RÉPUBLIQUE FRANCAISE
AU NOM DU PEUPLE FRANCAIS

LA COUR DE CASSATION, CHAMBRE SOCIALE, a rendu l’arrêt suivant :

SOC.

AF1

COUR DE CASSATION
______________________

Audience publique du 9 novembre 2022

Cassation

Mme MARIETTE, conseiller doyen
faisant fonction de président

Arrêt n° 1172 F-D

Pourvoi n° W 21-13.121

R É P U B L I Q U E F R A N Ç A I S E

_________________________

AU NOM DU PEUPLE FRANÇAIS
_________________________

ARRÊT DE LA COUR DE CASSATION, CHAMBRE SOCIALE, DU 9 NOVEMBRE 2022

La société Mil’s, société par actions simplifiée, dont le siège est [Adresse 1], a formé le pourvoi n° W 21-13.121 contre l’arrêt rendu le 10 février 2021 par la cour d’appel de Lyon (chambre sociale A), dans le litige l’opposant :

1°/ à M. [F] [R], domicilié [Adresse 2],

2°/ au Pôle emploi Rhône-Alpes, dont le siège est [Adresse 3],

défendeurs à la cassation.

La demanderesse invoque, à l’appui de son pourvoi, les deux moyens de cassation annexés au présent arrêt.

Le dossier a été communiqué au procureur général.

Sur le rapport de M. Carillon, conseiller référendaire, les observations de la SCP Gatineau, Fattaccini et Rebeyrol, avocat de la société Mil’s, de la SCP de Nervo et Poupet, avocat de M. [R], après débats en l’audience publique du 20 septembre 2022 où étaient présents Mme Mariette, conseiller doyen faisant fonction de président, M. Carillon, conseiller référendaire rapporteur, M. Pietton, conseiller, et Mme Lavigne, greffier de chambre,

la chambre sociale de la Cour de cassation, composée des président et conseillers précités, après en avoir délibéré conformément à la loi, a rendu le présent arrêt.

Faits et procédure

1. Selon l’arrêt attaqué (Lyon, 10 février 2021), M. [R], engagé par la société Mil’s (la société) à compter du 9 décembre 1991, en qualité de technicien de bureau d’études-projeteur a été convoqué le 1er juillet 2015 à un entretien préalable à un licenciement pour motif économique fixé au 15 juillet 2015, au cours duquel il lui a été proposé un contrat de sécurisation professionnelle.

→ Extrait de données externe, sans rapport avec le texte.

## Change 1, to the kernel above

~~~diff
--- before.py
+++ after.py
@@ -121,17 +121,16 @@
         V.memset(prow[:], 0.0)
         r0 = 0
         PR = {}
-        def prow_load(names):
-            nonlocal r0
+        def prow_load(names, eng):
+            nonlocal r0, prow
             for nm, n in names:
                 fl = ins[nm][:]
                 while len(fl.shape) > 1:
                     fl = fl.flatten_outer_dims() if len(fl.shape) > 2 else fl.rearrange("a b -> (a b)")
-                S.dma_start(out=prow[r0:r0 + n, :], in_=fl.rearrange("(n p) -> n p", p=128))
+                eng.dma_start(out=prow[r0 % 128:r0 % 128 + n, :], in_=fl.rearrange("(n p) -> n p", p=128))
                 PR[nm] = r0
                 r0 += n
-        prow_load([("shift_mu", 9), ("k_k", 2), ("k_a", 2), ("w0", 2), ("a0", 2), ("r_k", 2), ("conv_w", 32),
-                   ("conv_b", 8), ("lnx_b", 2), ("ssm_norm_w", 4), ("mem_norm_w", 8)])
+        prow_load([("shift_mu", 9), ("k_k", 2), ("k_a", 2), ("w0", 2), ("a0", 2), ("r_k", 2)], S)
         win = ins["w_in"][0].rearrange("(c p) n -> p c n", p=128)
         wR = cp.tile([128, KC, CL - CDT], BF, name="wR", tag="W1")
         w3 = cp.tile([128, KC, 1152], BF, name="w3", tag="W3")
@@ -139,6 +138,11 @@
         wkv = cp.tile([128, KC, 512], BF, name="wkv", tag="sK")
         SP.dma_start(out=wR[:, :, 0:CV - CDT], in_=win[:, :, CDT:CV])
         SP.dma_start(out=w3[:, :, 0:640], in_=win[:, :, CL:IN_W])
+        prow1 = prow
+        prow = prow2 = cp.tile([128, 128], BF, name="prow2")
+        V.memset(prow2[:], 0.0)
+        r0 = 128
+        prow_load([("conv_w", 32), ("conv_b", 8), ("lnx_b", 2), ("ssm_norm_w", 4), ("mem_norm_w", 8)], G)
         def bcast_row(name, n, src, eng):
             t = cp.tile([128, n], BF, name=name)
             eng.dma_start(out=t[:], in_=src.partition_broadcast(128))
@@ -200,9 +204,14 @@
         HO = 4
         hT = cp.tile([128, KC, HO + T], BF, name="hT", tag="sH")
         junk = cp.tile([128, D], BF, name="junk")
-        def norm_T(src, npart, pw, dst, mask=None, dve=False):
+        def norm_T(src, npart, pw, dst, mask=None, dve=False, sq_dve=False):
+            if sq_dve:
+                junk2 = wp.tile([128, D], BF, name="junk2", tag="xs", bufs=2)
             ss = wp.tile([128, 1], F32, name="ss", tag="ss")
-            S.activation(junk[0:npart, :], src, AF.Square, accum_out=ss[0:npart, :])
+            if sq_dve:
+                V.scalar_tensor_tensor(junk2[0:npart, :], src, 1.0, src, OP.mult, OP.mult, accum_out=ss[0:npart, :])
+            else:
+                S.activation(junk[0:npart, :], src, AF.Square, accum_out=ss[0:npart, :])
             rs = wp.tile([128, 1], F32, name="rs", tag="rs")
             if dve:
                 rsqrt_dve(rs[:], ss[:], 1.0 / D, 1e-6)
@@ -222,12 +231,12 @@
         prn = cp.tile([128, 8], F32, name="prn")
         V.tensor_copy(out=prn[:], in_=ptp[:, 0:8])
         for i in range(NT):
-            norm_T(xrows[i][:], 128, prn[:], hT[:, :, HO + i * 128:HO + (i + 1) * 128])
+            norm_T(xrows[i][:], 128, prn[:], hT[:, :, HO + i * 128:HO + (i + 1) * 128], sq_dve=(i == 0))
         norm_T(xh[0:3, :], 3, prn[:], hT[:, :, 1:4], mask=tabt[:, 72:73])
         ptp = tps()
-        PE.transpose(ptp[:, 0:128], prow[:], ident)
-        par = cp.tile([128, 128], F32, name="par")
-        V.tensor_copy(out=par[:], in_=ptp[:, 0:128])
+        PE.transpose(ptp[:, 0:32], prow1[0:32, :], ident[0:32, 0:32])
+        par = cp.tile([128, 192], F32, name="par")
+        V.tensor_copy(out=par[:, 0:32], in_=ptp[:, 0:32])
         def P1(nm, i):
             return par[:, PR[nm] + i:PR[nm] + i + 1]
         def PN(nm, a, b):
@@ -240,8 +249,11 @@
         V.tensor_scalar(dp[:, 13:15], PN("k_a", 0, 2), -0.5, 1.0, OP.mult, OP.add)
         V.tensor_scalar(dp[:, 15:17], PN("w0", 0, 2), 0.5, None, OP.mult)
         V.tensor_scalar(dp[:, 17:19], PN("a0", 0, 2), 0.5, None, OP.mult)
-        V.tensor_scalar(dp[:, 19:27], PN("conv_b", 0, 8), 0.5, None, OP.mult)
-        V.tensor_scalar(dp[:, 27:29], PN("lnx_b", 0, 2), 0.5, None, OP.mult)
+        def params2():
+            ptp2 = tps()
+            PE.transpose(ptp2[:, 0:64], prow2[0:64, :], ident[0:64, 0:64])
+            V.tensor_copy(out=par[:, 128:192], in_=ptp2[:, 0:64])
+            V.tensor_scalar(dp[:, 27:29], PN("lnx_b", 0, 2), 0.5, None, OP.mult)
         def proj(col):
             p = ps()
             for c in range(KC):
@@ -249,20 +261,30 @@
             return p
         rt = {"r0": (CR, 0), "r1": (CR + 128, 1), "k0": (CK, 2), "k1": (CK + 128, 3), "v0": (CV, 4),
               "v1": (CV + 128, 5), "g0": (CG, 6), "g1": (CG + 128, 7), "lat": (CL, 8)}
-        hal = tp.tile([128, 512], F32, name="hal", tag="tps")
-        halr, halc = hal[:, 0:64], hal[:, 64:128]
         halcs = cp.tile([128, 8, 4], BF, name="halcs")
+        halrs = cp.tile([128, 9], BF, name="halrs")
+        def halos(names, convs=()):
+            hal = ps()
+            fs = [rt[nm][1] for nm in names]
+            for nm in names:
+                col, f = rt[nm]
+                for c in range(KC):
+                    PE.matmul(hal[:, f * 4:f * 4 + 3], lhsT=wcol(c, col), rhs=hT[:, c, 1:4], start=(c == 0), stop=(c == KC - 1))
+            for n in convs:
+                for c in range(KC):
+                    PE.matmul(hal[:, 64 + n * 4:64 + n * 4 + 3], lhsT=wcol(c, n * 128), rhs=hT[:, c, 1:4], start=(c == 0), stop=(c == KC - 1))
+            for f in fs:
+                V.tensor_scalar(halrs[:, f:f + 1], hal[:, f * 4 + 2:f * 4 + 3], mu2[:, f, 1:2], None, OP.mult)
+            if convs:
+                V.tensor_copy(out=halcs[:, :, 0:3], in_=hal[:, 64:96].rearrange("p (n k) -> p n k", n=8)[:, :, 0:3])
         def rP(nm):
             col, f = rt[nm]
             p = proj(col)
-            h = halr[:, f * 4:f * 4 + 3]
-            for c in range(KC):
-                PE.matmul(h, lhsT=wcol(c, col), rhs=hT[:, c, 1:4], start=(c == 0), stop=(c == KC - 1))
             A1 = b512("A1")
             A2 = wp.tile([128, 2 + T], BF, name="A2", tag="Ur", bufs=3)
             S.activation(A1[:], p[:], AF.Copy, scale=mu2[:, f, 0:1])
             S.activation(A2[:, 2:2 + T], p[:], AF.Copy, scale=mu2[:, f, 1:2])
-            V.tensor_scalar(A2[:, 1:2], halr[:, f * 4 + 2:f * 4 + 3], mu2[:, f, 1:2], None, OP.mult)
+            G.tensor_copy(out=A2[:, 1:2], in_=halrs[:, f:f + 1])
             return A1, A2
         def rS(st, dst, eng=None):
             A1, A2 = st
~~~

2. Par lettre du 27 juillet 2015, la société lui a notifié les motifs économiques de la rupture en lui précisant qu’en cas de refus du contrat de sécurisation professionnelle, cette lettre constituerait la notification de son licenciement.

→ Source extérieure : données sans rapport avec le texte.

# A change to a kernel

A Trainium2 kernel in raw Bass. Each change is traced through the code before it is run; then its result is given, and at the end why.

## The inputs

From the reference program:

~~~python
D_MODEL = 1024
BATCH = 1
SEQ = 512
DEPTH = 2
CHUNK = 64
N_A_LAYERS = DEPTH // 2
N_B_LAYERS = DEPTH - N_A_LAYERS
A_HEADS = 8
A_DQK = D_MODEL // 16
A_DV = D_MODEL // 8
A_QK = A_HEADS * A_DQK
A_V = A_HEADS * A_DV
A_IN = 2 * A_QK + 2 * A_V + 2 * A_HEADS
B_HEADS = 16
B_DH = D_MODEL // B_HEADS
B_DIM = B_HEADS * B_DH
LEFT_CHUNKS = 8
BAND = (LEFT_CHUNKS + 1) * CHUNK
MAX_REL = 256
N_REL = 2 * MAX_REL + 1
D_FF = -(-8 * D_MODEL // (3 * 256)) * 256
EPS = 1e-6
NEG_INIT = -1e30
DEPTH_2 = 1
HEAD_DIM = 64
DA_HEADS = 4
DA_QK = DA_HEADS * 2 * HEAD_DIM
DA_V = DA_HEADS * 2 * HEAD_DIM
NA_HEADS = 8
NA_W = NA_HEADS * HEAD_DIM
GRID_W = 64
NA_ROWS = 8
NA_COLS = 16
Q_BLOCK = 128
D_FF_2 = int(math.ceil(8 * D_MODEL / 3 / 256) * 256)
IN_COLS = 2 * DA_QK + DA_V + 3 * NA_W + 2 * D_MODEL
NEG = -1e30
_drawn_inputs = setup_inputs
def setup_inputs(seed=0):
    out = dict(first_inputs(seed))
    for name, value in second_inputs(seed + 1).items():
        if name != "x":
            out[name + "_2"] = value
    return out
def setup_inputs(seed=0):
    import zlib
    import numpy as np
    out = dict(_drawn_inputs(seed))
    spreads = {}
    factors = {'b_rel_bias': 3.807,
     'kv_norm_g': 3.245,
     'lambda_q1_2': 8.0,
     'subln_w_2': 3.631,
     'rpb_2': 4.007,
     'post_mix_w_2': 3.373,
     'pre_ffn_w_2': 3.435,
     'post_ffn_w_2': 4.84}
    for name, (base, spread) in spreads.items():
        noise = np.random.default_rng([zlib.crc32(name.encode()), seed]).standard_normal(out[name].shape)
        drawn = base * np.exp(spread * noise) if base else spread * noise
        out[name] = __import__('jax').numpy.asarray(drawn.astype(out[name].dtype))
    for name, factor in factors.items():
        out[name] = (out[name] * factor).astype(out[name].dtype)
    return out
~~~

3. Après avoir accepté le contrat de sécurisation professionnelle, il a saisi la juridiction prud’homale pour contester la rupture de son contrat de travail et obtenir paiement de diverses sommes.

Examen des moyens

Sur le premier moyen, pris en sa première branche

Enoncé du moyen

4. La société fait grief à l’arrêt de dire qu’elle n’a pas satisfait à son obligation de reclassement et que le licenciement est sans cause réelle et sérieuse et, en conséquence, de la condamner à payer au salarié une somme à titre de dommages-intérêts en réparation de son préjudice, de lui ordonner de rembourser à Pôle emploi des indemnités de chômage versées du jour de son licenciement au jour du jugement prononcé, dans la limite de trois mois d’indemnisation, sous déduction de la contribution prévue à l’article L. 1233-69 du code du travail, alors « qu’il n’y a pas de manquement à l’obligation de reclassement en l’absence de poste disponible dans l’entreprise à l’époque du licenciement ; que, sauf fraude, les possibilités de reclassement s’apprécient à compter du moment où le licenciement est envisagé et jusqu’à la date de sa notification ; qu’en l’espèce, il résulte de l’arrêt que le licenciement de M. [R] lui avait été notifié par lettre du 27 juillet 2015 ; que pour juger qu’elle avait manqué à son obligation de reclassement, la cour d’appel a retenu qu’elle n’avait pas proposé à M. [R], d’une part le poste de technicien SAV disponible à l’issue du premier contrat à durée déterminée conclu avec M. [M] du 1er avril au 30 septembre 2015, d’autre part le poste de dessinateur au sein du bureau d’études, confié à M. [H] par contrat à durée déterminée du 29 septembre 2014 au 29 septembre 2015, disponible à cette dernière date ; qu’en statuant de la sorte, quand il ressortait de ses constatations que les deux postes litigieux n’étaient devenus disponibles que deux mois après le licenciement, la cour d’appel a violé l’article L. 1233-4 du code du travail dans sa rédaction issue de la loi n° 2010-499 du 18 mai 2010. »

Réponse de la Cour

Recevabilité du moyen

5. Le mémoire en défense fait valoir que le moyen est irrecevable, comme étant contraire aux conclusions d’appel de l’employeur et comme étant nouveau, mélangé de fait et de droit.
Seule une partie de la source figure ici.